-- REQUIRED WORK --
Check each line below for "groups" and give the count of those that have it, nothing else.

-- RECORDS SUPPLIED --
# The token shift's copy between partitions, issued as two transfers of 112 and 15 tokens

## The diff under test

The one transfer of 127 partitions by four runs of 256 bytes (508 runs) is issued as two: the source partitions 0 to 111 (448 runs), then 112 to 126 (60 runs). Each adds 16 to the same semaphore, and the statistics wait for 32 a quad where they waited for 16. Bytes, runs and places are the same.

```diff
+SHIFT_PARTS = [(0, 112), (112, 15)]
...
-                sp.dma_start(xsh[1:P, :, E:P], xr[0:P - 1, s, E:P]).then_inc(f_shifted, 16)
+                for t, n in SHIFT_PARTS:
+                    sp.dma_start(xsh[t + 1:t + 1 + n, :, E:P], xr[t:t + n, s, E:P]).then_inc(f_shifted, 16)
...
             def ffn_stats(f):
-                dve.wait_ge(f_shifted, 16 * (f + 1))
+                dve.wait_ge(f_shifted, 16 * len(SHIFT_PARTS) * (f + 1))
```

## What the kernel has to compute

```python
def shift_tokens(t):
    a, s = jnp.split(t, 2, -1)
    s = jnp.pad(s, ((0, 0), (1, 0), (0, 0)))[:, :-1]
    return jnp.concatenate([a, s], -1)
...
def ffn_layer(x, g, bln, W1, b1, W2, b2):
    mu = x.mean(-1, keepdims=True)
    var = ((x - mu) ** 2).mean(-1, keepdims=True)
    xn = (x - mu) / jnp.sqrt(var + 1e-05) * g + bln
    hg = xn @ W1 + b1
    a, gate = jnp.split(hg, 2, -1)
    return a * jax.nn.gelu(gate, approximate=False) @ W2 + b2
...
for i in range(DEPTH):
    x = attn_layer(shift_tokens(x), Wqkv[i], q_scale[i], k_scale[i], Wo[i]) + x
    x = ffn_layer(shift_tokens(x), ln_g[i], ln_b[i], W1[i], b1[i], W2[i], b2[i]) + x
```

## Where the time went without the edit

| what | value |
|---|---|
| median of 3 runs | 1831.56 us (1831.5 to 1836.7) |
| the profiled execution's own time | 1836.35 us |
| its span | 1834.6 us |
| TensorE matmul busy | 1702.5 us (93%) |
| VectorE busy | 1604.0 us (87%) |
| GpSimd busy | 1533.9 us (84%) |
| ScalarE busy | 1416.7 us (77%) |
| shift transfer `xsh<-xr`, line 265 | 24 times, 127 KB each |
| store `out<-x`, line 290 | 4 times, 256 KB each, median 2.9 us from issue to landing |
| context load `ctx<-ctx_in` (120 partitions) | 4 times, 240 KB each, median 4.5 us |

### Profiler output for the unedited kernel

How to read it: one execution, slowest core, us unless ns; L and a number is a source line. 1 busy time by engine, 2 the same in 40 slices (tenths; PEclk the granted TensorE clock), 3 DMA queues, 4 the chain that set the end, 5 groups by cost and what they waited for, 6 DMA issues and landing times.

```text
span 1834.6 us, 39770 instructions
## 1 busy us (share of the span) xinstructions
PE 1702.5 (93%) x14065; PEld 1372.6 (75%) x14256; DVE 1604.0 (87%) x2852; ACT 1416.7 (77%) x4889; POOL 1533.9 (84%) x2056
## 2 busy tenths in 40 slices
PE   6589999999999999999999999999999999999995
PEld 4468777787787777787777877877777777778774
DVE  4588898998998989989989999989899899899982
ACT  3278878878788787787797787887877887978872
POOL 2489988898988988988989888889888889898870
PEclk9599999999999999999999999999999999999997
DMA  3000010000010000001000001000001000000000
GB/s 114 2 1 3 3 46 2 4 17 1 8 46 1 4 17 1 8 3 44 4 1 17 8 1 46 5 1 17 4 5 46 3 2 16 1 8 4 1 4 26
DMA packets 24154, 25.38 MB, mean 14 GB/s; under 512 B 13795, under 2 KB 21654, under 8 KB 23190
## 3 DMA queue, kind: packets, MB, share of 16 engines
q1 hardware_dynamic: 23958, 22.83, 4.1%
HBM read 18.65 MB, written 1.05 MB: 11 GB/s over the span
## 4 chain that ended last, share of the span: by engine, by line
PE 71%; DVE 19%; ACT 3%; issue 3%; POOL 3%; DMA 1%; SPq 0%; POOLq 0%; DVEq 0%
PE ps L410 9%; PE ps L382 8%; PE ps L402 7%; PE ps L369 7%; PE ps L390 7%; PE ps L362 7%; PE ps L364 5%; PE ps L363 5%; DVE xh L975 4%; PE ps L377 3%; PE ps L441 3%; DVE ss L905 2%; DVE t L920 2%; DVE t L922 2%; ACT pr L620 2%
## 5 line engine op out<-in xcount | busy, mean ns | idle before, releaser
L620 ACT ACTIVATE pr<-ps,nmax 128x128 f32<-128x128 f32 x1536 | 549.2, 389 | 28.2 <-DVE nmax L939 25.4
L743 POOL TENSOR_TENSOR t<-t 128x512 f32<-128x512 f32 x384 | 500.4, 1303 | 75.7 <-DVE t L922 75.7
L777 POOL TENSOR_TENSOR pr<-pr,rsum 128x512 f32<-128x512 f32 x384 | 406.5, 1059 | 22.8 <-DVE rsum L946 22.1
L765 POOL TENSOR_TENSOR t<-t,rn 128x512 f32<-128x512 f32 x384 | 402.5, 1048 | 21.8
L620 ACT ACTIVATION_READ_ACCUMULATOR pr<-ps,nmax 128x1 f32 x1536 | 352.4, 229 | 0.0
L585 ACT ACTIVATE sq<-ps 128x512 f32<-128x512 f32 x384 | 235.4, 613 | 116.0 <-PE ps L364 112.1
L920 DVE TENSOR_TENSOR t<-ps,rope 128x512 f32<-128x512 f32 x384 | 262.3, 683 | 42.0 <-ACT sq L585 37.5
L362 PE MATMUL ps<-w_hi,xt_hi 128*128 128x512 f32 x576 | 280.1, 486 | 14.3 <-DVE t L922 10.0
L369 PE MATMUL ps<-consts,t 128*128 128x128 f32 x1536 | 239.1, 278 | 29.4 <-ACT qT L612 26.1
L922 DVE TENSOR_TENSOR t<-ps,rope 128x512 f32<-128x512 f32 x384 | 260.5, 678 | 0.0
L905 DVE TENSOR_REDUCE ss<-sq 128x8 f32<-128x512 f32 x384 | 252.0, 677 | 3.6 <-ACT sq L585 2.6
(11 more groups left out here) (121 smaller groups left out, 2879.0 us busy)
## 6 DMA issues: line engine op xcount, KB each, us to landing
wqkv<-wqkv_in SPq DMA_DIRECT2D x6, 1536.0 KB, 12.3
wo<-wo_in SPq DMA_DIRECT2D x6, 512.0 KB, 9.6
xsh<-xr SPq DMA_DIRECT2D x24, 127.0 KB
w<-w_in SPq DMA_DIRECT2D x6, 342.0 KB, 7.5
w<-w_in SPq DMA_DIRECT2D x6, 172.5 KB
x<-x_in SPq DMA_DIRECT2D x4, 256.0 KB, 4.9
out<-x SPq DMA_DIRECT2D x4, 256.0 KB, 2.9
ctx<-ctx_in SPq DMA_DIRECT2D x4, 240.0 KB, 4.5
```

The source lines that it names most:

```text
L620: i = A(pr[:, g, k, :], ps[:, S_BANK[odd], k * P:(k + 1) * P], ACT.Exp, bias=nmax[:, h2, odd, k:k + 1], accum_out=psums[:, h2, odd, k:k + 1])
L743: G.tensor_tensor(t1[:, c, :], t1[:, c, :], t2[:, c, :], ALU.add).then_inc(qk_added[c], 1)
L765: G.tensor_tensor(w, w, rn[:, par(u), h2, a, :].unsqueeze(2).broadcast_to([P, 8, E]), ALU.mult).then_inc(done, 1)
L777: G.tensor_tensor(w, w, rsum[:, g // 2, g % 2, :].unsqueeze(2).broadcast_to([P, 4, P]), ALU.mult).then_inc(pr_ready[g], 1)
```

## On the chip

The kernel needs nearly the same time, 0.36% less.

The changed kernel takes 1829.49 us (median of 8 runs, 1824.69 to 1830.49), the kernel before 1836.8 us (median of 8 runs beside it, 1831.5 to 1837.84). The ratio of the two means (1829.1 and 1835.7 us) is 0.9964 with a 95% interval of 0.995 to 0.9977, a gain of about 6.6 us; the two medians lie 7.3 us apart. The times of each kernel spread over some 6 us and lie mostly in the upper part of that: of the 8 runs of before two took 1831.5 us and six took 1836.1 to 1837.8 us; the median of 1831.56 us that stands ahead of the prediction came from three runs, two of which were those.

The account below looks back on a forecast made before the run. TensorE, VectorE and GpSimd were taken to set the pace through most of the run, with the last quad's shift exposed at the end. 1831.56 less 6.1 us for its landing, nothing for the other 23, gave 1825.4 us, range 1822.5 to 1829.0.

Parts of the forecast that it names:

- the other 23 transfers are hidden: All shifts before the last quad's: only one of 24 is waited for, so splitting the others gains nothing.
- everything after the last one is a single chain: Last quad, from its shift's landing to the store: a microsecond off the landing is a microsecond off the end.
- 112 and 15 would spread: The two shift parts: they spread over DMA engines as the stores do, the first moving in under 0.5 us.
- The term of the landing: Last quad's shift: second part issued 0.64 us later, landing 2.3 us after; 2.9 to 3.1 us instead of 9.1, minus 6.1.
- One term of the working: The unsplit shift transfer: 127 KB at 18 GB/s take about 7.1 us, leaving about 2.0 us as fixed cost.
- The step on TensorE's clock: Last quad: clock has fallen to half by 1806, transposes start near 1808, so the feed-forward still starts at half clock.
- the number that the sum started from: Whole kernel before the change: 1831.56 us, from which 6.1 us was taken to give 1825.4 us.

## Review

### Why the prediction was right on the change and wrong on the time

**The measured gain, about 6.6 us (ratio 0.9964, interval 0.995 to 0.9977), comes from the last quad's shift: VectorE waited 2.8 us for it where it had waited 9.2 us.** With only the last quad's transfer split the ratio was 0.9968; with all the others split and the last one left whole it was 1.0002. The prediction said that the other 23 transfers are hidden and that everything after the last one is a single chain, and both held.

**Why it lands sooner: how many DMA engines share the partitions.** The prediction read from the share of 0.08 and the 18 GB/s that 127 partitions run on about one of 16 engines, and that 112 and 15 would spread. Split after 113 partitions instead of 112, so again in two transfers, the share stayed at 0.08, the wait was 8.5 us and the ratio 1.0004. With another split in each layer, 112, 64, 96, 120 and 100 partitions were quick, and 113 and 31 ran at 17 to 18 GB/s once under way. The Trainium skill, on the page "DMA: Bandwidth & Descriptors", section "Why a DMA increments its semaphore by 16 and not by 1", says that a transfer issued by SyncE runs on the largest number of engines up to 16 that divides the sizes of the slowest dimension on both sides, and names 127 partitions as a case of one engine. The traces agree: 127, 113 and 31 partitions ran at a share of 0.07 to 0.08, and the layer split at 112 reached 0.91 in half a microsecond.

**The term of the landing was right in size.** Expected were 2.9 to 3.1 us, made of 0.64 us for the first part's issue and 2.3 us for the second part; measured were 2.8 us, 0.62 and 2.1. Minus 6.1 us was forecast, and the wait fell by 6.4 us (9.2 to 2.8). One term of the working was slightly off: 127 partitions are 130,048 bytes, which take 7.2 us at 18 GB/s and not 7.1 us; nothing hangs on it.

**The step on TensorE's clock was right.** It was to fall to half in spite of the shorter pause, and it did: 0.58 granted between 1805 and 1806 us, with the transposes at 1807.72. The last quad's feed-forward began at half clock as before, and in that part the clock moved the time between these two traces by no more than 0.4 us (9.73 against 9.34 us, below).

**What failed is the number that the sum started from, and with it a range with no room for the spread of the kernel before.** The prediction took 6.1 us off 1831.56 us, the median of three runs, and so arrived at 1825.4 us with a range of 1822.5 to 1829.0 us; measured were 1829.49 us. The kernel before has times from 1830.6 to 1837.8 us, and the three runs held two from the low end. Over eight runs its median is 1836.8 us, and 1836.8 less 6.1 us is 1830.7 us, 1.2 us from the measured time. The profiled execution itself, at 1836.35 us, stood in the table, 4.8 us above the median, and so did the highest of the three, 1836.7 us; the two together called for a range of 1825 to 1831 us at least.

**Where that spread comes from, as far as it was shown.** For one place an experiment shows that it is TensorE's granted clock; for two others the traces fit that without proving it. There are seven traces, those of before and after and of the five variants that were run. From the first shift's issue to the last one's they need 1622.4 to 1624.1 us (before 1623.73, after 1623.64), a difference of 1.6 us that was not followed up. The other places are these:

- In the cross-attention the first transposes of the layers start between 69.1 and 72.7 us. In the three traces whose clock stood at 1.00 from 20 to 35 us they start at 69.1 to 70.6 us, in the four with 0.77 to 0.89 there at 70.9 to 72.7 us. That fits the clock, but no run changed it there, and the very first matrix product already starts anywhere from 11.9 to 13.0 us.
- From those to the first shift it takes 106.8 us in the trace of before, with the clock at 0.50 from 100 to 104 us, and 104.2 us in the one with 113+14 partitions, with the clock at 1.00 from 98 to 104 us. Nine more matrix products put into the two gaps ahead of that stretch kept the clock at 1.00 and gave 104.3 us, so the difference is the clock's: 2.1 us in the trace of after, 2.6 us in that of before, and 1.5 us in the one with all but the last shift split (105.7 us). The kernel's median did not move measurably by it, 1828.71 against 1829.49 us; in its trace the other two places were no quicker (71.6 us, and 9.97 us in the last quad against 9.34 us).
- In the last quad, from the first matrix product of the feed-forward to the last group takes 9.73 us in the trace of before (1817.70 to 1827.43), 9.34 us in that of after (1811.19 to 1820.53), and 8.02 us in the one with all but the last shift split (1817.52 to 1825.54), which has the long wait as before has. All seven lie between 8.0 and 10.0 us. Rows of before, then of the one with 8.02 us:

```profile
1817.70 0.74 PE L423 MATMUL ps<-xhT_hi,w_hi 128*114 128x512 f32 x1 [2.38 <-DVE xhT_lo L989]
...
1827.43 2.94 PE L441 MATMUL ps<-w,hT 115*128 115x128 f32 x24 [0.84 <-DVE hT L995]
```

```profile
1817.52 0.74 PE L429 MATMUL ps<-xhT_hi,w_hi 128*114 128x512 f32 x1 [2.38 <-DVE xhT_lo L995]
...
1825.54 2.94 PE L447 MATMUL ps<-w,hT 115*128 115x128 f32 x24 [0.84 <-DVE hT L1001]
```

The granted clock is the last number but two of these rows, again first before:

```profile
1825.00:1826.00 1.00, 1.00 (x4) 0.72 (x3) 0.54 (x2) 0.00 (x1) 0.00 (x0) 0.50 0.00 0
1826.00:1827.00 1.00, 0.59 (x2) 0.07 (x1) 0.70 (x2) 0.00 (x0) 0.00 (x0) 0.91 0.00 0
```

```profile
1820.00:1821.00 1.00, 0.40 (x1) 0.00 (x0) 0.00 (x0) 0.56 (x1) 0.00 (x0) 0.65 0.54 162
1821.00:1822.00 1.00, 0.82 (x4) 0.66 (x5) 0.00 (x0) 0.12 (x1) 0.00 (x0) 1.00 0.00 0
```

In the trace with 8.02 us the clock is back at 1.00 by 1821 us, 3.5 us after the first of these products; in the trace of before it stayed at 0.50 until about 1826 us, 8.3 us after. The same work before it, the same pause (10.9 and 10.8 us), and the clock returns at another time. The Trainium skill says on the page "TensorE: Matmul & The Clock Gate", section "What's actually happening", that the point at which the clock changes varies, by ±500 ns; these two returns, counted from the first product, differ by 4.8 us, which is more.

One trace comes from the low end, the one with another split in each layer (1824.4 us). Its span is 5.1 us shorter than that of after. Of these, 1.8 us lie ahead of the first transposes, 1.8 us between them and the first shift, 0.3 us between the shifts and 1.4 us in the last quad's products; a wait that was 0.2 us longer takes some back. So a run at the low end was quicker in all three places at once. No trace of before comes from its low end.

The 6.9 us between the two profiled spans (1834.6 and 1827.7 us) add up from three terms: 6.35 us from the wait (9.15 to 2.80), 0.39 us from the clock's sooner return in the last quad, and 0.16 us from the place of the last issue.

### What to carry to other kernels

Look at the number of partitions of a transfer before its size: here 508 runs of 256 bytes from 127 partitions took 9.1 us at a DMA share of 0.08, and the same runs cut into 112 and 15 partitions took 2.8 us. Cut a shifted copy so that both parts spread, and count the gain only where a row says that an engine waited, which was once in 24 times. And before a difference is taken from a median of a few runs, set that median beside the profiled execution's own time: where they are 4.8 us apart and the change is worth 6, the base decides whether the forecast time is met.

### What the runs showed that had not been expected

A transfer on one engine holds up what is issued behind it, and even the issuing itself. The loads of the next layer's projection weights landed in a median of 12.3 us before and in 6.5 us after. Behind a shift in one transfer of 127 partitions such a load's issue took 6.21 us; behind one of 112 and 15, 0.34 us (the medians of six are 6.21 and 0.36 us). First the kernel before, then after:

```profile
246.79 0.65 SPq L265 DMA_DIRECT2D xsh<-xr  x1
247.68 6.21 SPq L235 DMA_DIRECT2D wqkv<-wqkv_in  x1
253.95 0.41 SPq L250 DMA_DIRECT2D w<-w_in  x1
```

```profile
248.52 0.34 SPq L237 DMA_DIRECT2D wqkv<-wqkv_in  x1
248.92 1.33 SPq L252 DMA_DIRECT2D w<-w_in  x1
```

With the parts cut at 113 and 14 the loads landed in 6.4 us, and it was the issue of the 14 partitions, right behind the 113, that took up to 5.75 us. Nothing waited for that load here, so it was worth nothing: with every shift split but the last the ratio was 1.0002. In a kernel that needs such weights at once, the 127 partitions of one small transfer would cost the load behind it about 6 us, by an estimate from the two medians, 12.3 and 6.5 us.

-- TASK OUTPUT --
2